I have run tcpdump all night to find out what happens. The host receives
an ARP request with a source address of 0.0.0.0:
18:33:51.222688 arp who-has hydra tell 0.0.0.0
0001 0800 0604 0001 0030 65c6 a174 0000
0000 0000 0000 0000 c1af 8755 5555 5555
5555 5555 5555 5555 5555 5555 5555
I think, this may happen if the host does not yet know it's IP address
(DHCP maybe?).
But FreeBSD-current for some unknown reason answers to this request:
18:33:51.222835 arp reply 0.0.0.0 is-at 0:60:97:a:99:f
0001 0800 0604 0002 0060 970a 990f 0000
0000 0030 65c6 a174 0000 0000 5555 5555
5555 5555 5555 5555 5555 5555 5555
and then prints:
Oct 18 18:33:51 scotty /boot/kernel/kernel: arp: 00:30:65:c6:a1:74 is using my IP address 0.0.0.0!
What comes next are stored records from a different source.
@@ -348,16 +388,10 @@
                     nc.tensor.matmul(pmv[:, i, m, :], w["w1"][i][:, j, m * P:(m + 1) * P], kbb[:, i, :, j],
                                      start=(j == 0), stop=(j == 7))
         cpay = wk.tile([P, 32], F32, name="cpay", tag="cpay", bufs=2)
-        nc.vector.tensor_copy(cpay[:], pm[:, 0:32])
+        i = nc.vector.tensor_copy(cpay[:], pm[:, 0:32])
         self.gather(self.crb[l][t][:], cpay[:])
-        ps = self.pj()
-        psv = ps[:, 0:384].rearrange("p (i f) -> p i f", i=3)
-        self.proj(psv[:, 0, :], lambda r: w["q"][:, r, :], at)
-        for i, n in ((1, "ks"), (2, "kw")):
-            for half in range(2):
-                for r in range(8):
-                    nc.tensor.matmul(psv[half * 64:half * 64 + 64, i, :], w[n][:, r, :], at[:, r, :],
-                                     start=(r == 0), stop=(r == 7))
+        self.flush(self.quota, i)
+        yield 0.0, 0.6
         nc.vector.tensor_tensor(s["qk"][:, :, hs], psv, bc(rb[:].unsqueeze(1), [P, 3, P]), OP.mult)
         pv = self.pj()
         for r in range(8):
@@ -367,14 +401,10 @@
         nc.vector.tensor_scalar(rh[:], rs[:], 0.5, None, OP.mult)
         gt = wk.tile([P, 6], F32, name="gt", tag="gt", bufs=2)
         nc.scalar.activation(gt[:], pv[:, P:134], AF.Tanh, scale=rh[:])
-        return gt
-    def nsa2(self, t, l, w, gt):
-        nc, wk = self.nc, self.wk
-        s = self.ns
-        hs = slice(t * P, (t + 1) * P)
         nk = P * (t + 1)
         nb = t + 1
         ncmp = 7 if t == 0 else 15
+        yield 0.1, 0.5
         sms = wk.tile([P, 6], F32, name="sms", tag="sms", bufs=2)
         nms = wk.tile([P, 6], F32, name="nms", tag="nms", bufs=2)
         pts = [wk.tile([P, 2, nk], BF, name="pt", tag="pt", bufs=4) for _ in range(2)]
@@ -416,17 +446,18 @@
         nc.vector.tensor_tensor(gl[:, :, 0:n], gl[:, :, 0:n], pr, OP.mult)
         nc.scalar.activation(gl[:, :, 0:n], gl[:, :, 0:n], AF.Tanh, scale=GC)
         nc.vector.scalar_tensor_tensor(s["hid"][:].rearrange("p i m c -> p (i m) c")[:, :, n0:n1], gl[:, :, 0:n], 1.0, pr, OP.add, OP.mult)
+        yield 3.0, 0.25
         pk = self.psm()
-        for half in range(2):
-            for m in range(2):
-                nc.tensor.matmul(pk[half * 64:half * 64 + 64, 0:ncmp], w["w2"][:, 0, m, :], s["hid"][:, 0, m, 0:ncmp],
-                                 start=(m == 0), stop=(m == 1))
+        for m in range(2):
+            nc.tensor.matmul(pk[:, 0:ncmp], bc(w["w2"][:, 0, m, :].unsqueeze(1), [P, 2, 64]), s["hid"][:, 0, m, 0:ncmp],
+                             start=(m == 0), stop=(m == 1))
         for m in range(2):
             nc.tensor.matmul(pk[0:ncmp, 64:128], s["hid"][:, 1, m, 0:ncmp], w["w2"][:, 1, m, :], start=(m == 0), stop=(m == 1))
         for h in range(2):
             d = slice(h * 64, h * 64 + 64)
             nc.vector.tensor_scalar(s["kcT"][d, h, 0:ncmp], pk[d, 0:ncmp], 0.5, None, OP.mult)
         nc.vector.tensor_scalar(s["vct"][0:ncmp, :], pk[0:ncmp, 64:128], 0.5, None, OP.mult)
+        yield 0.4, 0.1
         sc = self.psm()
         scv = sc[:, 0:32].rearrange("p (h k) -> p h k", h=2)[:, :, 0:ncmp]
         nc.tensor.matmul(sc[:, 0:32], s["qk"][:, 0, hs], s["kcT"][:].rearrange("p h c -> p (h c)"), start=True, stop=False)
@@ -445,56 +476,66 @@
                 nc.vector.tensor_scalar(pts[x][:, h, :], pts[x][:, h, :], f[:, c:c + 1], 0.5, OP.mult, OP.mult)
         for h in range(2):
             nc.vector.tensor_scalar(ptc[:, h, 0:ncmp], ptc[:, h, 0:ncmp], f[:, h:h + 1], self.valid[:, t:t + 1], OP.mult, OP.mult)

I think this is because I have an interface that is up and has NO IP
address:
lo0: flags=8049<UP,LOOPBACK,RUNNING,MULTICAST> mtu 16384
inet 127.0.0.1 netmask 0xff000000
xl0: flags=8943<UP,BROADCAST,RUNNING,PROMISC,SIMPLEX,MULTICAST> mtu 1500
inet 193.175.135.70 netmask 0xffffff00 broadcast 193.175.135.255
ether 00:60:97:0a:99:0f
media: Ethernet 10baseT/UTP (10baseT/UTP <half-duplex>)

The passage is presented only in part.